(Beginning of Records provided)

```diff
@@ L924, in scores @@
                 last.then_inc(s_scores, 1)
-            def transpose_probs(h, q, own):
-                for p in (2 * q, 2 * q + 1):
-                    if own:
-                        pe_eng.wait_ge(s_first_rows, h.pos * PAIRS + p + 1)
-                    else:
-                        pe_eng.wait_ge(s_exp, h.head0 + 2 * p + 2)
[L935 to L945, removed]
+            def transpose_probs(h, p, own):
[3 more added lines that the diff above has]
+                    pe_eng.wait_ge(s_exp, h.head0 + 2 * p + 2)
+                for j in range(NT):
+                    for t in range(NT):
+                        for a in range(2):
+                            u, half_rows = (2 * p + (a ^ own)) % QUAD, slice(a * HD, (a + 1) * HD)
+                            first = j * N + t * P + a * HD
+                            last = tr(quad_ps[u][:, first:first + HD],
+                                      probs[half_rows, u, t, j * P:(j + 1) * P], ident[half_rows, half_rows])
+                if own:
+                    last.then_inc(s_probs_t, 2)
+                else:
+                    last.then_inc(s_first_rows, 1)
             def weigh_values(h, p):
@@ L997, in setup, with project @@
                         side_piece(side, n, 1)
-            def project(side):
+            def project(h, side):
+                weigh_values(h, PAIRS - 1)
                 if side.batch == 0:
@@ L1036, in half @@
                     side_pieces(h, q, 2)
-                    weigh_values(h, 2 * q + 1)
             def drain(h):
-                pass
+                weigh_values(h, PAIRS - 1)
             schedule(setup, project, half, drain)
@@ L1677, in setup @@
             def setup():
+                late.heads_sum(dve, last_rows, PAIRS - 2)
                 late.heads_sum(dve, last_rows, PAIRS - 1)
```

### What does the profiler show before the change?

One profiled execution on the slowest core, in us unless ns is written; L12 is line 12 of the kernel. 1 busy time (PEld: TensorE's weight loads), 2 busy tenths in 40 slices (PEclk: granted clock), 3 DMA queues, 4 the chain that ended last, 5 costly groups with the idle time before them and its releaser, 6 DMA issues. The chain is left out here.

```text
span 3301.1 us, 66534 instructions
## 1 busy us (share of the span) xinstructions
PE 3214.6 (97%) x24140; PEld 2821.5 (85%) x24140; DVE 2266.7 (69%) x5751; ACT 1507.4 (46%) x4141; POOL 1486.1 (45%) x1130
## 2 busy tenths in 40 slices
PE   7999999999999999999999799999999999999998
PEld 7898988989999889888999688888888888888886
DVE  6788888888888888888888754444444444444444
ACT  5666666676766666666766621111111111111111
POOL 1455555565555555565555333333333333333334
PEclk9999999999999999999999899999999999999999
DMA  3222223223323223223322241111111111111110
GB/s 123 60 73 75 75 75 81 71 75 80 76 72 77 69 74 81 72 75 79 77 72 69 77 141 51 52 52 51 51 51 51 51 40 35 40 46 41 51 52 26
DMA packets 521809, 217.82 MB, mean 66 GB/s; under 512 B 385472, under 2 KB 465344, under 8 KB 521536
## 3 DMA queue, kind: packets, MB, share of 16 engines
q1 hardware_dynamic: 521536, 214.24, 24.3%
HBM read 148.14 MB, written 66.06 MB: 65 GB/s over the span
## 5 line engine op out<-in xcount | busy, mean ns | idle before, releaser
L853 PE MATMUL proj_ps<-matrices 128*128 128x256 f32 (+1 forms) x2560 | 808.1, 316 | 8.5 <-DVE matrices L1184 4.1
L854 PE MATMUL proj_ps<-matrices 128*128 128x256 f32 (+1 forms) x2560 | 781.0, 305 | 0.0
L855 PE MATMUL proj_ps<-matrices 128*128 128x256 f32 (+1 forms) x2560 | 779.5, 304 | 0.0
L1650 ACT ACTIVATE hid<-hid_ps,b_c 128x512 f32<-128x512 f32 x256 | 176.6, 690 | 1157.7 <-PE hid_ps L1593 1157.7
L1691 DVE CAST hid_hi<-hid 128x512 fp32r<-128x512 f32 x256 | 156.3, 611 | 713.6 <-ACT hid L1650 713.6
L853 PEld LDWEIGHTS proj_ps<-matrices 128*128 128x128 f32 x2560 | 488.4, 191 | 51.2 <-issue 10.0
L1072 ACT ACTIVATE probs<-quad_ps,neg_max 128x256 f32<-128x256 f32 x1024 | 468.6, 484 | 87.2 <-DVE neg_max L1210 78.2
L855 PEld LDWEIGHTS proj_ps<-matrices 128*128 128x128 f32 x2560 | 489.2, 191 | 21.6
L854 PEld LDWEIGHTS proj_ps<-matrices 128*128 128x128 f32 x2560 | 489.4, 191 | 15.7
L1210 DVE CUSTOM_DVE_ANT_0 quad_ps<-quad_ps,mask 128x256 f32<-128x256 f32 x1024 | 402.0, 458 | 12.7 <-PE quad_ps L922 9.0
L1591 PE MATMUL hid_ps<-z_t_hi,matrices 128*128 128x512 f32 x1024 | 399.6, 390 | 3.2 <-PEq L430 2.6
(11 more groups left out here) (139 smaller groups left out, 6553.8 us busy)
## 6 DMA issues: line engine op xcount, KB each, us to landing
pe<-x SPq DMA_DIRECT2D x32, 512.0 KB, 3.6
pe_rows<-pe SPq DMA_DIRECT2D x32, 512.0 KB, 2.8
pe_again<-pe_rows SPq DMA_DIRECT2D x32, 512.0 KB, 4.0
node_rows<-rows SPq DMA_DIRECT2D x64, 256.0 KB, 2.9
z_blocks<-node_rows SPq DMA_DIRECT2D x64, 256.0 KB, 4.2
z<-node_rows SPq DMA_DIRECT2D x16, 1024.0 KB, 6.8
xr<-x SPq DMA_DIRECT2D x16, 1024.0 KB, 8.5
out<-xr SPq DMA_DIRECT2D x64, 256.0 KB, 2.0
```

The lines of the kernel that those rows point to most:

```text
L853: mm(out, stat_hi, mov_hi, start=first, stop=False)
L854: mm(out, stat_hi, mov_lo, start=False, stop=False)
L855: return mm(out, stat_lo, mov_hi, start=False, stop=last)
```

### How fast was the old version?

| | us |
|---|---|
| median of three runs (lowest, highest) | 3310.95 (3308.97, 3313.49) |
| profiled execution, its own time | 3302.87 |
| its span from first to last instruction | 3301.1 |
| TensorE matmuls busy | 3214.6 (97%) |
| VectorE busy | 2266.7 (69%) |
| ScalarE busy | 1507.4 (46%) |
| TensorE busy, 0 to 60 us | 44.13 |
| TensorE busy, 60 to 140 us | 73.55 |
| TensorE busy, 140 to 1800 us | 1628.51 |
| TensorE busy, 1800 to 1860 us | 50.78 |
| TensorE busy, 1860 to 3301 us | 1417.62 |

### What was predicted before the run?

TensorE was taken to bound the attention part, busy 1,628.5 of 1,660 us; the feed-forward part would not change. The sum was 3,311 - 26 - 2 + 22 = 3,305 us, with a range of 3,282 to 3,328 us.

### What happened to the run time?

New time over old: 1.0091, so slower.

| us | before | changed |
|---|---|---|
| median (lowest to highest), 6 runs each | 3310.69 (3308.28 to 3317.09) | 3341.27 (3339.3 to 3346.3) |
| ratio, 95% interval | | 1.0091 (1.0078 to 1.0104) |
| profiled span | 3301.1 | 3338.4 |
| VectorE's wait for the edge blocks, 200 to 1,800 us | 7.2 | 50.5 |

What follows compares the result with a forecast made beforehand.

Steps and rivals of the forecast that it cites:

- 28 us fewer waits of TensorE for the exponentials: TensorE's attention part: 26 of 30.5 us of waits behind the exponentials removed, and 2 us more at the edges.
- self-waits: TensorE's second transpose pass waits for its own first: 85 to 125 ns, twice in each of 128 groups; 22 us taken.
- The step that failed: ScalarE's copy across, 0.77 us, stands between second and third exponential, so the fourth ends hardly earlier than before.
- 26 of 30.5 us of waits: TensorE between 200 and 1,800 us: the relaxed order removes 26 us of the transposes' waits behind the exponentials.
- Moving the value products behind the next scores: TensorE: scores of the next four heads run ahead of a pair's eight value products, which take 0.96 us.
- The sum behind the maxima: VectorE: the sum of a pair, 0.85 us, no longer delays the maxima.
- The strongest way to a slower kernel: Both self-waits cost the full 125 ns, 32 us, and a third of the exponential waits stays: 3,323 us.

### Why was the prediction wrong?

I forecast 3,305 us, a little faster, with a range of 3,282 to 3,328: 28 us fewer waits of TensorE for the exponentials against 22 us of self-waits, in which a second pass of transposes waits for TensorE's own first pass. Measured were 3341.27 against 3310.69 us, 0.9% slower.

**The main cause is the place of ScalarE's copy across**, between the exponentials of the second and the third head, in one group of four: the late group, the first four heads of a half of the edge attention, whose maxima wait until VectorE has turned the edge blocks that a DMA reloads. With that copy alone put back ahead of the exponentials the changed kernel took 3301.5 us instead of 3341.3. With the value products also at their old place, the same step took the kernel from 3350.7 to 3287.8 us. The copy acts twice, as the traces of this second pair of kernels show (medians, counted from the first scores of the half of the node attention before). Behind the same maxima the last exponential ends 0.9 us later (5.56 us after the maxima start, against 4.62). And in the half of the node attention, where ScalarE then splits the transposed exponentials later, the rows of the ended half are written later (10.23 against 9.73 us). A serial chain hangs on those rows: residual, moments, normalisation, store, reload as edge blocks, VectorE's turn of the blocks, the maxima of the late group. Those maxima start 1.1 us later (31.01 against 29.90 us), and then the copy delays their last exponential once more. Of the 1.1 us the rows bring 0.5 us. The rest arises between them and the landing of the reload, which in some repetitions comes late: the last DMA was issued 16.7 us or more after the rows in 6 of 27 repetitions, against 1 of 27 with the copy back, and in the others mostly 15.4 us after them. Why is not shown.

(End of Records provided)

» **Exercise prompt**
Where does the string "fewer" occur in the data above? Copy every line that holds it.

» **Answer to this exercise**
- 28 us fewer waits of TensorE for the exponentials: TensorE's attention part: 26 of 30.5 us of waits behind the exponentials removed, and 2 us more at the edges.
I forecast 3,305 us, a little faster, with a range of 3,282 to 3,328: 28 us fewer waits of TensorE for the exponentials against 22 us of self-waits, in which a second pass of transposes waits for TensorE's own first pass. Measured were 3341.27 against 3310.69 us, 0.9% slower.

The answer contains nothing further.